Hoy, al pasar por la peluquería, Gastón no estaba en la puerta. Pregunté. Ayer por la tarde el veterinario, anticipando un shock renal doloroso, recomendó su sacrificio inmediato. Entonces Franca me contó cómo habían sido las últimas horas de Gastón. Por la mañana temprano, lo llevó a su playa preferida, de la cual le había separado cuando enfermó para proteger sus débiles defensas. Hacía ya tiempo que no podía correr, pero al tirarle una piedra llegó hasta ella despacito, y con la misma alegría. Se acercó a la orilla del mar. Metió las patas delanteras en el agua, olió con su hocico en dirección al horizonte, y excavó un poquito en la arena.
Todavía con arena y humedad marina en su pelaje, Gastón estaba unas horas después en la camilla del veterinario.

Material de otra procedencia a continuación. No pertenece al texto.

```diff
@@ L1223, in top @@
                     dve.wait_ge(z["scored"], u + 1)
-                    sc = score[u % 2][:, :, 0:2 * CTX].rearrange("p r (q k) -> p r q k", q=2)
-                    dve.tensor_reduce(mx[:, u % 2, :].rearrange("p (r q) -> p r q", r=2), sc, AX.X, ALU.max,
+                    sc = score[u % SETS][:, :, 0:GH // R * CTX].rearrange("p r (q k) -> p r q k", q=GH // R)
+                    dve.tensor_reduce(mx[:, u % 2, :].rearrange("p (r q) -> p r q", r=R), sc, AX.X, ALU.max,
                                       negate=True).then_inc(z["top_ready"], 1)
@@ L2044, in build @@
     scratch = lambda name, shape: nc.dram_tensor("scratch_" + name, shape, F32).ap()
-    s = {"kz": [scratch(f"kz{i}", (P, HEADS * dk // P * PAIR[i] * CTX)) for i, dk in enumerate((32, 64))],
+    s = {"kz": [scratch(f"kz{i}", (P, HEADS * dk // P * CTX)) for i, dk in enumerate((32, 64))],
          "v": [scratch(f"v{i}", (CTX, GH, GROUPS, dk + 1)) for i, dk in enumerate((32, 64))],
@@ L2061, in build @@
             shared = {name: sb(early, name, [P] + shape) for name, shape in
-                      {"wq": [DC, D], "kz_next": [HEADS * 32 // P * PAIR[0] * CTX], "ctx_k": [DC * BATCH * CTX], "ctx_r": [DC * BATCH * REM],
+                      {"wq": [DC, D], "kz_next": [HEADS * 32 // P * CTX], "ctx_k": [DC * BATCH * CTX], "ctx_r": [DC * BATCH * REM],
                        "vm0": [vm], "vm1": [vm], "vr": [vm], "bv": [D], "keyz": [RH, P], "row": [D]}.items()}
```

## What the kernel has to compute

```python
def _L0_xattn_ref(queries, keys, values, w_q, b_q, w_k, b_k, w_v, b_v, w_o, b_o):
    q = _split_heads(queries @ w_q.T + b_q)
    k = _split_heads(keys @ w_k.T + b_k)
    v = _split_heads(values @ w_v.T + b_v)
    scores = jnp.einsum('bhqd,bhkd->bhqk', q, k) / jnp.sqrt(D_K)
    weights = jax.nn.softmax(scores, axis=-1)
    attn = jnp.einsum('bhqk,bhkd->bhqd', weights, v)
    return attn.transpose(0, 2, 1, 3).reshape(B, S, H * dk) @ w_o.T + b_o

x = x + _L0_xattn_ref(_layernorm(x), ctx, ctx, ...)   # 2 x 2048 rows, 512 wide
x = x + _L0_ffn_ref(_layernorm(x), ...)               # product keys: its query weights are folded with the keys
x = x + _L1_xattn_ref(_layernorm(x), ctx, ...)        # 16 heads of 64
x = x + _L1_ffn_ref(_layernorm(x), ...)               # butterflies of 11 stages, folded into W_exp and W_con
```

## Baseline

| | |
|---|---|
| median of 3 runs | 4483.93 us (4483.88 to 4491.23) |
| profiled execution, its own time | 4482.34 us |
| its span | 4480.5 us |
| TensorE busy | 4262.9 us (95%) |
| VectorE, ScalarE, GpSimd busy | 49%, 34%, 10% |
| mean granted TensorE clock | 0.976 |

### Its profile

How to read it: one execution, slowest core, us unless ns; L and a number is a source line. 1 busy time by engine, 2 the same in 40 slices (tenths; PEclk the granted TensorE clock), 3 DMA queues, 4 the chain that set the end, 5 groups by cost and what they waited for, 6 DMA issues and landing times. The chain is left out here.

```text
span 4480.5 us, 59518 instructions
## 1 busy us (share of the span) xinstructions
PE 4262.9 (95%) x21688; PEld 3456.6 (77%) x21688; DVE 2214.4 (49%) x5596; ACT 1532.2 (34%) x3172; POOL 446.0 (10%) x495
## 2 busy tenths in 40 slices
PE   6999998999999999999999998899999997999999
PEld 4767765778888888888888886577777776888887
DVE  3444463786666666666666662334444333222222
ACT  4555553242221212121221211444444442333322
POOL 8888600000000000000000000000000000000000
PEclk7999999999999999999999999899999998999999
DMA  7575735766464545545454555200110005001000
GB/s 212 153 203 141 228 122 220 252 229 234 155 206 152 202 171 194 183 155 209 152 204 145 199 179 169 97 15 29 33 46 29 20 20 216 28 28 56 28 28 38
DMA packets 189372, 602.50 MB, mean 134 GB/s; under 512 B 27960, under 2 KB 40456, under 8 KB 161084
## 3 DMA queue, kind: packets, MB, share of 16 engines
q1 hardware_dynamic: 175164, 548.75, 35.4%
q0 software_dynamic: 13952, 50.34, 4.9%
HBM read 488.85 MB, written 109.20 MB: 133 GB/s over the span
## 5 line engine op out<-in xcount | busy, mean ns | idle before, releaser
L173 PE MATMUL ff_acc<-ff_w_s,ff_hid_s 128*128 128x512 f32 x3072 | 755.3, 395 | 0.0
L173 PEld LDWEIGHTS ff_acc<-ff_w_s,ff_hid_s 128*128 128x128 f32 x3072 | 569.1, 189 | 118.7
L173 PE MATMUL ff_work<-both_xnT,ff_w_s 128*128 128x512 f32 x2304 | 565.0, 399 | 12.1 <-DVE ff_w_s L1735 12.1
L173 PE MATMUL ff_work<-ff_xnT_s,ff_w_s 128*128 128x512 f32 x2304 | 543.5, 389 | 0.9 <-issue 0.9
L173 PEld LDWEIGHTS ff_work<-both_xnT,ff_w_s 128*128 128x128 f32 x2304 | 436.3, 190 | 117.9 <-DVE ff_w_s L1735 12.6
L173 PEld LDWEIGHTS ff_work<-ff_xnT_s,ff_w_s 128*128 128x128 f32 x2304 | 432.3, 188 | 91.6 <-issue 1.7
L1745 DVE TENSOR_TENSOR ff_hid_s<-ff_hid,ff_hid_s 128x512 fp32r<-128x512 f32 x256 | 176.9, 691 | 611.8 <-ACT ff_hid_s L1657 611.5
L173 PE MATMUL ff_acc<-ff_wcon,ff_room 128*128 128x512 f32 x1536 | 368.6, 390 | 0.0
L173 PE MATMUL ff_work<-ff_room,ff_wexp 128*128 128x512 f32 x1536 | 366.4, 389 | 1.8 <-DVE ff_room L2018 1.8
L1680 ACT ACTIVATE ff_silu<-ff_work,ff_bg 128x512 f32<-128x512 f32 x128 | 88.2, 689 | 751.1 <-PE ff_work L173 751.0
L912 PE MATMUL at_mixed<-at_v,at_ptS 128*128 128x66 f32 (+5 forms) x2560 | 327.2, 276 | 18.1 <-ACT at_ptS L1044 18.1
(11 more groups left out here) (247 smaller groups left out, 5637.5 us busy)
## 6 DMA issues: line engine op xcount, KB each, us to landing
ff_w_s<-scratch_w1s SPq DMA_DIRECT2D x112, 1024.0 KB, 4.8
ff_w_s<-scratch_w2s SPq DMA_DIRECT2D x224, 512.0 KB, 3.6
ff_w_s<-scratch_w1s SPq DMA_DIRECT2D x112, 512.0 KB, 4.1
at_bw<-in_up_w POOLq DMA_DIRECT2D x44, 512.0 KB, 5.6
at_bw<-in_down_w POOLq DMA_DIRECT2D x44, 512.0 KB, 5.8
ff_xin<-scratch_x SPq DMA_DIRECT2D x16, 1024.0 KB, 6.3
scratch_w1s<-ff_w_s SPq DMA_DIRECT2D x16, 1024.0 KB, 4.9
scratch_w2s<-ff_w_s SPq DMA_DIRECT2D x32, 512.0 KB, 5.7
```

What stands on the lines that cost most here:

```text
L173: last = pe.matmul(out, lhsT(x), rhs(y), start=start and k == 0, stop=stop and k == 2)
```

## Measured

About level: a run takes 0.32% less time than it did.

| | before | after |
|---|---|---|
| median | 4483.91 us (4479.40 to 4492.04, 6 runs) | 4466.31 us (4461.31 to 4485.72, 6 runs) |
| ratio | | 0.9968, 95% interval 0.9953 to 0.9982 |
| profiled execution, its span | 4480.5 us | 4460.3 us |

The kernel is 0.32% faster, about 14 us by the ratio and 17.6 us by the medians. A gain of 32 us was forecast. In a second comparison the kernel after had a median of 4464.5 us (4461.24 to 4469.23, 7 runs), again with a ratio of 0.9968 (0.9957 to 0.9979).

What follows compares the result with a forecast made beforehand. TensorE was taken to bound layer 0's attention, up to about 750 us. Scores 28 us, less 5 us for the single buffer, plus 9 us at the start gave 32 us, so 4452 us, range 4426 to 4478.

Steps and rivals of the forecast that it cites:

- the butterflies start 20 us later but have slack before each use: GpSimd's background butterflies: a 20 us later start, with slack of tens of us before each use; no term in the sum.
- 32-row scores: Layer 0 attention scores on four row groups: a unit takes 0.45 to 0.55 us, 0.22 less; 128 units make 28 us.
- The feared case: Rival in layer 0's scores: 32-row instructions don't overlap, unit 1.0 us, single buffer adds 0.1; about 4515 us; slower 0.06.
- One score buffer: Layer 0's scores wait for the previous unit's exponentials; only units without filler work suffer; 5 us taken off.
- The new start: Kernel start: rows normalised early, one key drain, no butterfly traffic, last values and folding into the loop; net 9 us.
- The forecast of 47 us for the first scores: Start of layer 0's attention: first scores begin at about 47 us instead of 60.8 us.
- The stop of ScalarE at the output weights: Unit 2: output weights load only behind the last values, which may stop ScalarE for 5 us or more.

No tenía miedo porque se había acostumbrado a los chequeos regulares. Le pusieron la primera inyección. Al ponerle la segunda, Franca colocó la mano en el corazón de su perro, hasta que sintió el último latido.
Al conocer la historia también yo, después de tanto tiempo sintiéndome culpable por no haber respondido aquel email, he descansado. He notado que en el corazón de ese perro estaba el corazón de mi amigo, que durante meses ha estado sentado en la puerta de la peluquería mientras yo le acariciaba pensando que se llamaba igual que mi salvador de la Patagonia, sin sentir, hasta hoy, que con mis caricias estaba respondiendo el mensaje que le debía. Así de generoso fue Gastón. Capaz de esperar muchos días sentado como un perro enfermo para darme la oportunidad de decirle adiós.